Aim of the task: Go through the material below and copy all lines with "packets".

Record extracts:
####################

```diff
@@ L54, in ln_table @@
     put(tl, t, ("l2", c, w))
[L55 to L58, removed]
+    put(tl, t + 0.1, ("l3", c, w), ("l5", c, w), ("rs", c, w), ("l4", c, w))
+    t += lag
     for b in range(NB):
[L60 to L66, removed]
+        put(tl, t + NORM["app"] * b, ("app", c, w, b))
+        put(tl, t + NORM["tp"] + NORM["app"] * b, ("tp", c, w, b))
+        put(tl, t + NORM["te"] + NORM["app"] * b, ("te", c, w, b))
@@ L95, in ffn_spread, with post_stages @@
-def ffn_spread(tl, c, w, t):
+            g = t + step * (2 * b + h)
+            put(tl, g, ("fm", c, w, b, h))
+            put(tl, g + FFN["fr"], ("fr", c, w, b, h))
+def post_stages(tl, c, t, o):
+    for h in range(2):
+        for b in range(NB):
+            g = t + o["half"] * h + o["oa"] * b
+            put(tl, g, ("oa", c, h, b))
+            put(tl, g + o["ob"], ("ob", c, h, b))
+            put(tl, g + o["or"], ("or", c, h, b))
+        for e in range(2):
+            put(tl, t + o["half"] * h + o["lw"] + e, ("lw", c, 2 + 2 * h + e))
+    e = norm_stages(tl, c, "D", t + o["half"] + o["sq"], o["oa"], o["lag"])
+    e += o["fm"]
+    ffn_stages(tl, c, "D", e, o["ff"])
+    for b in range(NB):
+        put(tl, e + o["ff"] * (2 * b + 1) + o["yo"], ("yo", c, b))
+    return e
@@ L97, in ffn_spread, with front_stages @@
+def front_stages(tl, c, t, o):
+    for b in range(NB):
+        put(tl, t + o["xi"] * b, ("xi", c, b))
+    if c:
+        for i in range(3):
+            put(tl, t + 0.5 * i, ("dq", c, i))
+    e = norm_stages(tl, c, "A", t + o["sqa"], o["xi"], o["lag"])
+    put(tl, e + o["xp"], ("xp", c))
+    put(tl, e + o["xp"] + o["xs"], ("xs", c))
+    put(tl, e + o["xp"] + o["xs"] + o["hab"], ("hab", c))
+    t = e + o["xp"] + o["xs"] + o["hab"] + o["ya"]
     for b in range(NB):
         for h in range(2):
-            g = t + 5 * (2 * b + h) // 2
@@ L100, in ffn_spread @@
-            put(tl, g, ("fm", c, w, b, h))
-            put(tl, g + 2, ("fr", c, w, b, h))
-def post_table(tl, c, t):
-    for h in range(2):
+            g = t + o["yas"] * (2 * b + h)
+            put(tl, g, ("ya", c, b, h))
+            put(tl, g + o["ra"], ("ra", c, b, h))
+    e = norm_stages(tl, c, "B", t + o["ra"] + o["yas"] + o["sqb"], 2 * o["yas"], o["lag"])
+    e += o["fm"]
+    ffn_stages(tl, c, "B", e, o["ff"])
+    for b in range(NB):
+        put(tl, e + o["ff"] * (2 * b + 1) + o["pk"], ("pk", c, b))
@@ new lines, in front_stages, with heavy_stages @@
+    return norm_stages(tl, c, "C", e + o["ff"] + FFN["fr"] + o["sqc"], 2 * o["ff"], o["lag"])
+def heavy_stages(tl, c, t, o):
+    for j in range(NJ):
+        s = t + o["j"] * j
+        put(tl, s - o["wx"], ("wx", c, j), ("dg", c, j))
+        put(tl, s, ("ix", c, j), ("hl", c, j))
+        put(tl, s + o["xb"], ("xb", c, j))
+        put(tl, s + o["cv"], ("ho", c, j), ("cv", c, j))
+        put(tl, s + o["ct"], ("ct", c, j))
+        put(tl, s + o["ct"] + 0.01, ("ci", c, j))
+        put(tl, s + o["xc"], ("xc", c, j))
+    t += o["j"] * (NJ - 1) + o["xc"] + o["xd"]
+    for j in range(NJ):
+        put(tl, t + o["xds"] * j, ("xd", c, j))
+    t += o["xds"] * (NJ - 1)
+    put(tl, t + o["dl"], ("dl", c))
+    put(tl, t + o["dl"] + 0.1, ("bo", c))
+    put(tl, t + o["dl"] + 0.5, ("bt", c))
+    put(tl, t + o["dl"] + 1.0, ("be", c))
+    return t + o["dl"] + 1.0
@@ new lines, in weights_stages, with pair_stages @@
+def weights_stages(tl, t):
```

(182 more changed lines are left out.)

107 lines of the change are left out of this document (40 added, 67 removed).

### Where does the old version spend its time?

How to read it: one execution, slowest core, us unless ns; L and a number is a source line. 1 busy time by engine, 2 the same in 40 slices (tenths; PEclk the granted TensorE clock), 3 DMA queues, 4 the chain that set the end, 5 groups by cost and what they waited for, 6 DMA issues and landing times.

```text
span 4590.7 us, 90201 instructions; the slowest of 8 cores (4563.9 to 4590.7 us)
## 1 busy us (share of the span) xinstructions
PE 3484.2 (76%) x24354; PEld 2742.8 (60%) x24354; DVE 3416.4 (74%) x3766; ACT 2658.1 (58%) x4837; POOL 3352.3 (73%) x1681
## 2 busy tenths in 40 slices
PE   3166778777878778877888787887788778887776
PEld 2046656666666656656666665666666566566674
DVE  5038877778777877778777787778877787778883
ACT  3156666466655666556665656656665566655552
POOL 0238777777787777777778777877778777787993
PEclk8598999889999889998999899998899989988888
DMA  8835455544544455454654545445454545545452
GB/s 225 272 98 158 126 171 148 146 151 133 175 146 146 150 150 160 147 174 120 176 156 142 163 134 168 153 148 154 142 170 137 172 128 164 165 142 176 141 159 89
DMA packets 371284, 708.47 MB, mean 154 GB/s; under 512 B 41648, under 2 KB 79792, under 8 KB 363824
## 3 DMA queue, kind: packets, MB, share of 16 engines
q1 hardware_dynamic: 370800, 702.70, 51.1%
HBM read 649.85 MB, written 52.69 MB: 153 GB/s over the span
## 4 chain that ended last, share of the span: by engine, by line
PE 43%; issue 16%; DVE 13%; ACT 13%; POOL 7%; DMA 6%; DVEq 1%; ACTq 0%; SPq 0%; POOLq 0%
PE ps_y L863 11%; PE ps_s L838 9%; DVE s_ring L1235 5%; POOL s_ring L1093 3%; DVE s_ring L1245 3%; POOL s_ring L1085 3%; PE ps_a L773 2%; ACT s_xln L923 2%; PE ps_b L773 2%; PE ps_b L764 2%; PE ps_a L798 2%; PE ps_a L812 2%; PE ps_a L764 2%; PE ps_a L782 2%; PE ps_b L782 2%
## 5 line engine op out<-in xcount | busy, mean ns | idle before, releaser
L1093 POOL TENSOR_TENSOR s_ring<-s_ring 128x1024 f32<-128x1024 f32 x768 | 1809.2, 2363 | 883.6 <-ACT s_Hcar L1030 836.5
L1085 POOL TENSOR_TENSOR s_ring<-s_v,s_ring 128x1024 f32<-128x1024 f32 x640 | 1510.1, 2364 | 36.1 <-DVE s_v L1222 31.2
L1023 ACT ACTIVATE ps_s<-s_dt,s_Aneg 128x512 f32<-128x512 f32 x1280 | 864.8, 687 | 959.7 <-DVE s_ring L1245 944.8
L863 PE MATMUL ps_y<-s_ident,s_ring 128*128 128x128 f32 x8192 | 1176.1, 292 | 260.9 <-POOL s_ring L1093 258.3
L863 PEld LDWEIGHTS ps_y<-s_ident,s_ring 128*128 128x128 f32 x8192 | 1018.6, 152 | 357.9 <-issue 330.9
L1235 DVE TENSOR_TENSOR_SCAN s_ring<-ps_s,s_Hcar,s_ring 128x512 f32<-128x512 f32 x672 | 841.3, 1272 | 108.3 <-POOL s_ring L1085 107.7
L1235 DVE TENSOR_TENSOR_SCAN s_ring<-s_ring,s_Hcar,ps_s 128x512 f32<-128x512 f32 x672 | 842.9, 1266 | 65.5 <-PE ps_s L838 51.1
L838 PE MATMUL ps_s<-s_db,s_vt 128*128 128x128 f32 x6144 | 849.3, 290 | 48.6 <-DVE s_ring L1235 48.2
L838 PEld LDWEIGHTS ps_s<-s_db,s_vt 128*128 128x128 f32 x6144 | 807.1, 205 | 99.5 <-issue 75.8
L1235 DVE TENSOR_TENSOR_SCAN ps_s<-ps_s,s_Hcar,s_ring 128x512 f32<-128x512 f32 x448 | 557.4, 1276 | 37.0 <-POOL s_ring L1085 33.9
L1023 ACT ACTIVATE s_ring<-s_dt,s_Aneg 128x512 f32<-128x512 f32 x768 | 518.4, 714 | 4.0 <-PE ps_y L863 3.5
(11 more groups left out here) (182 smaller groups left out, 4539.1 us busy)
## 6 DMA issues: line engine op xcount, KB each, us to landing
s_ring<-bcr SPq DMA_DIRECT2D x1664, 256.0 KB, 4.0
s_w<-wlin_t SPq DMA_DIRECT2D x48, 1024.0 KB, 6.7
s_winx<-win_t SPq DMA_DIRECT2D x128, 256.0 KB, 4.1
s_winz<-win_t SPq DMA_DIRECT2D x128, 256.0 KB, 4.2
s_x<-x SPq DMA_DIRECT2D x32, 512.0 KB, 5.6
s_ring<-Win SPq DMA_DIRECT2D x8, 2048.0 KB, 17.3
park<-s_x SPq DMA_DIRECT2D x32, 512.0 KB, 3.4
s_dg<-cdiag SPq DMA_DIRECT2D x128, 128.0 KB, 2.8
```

####################

Finished task:
DMA packets 371284, 708.47 MB, mean 154 GB/s; under 512 B 41648, under 2 KB 79792, under 8 KB 363824
## 3 DMA queue, kind: packets, MB, share of 16 engines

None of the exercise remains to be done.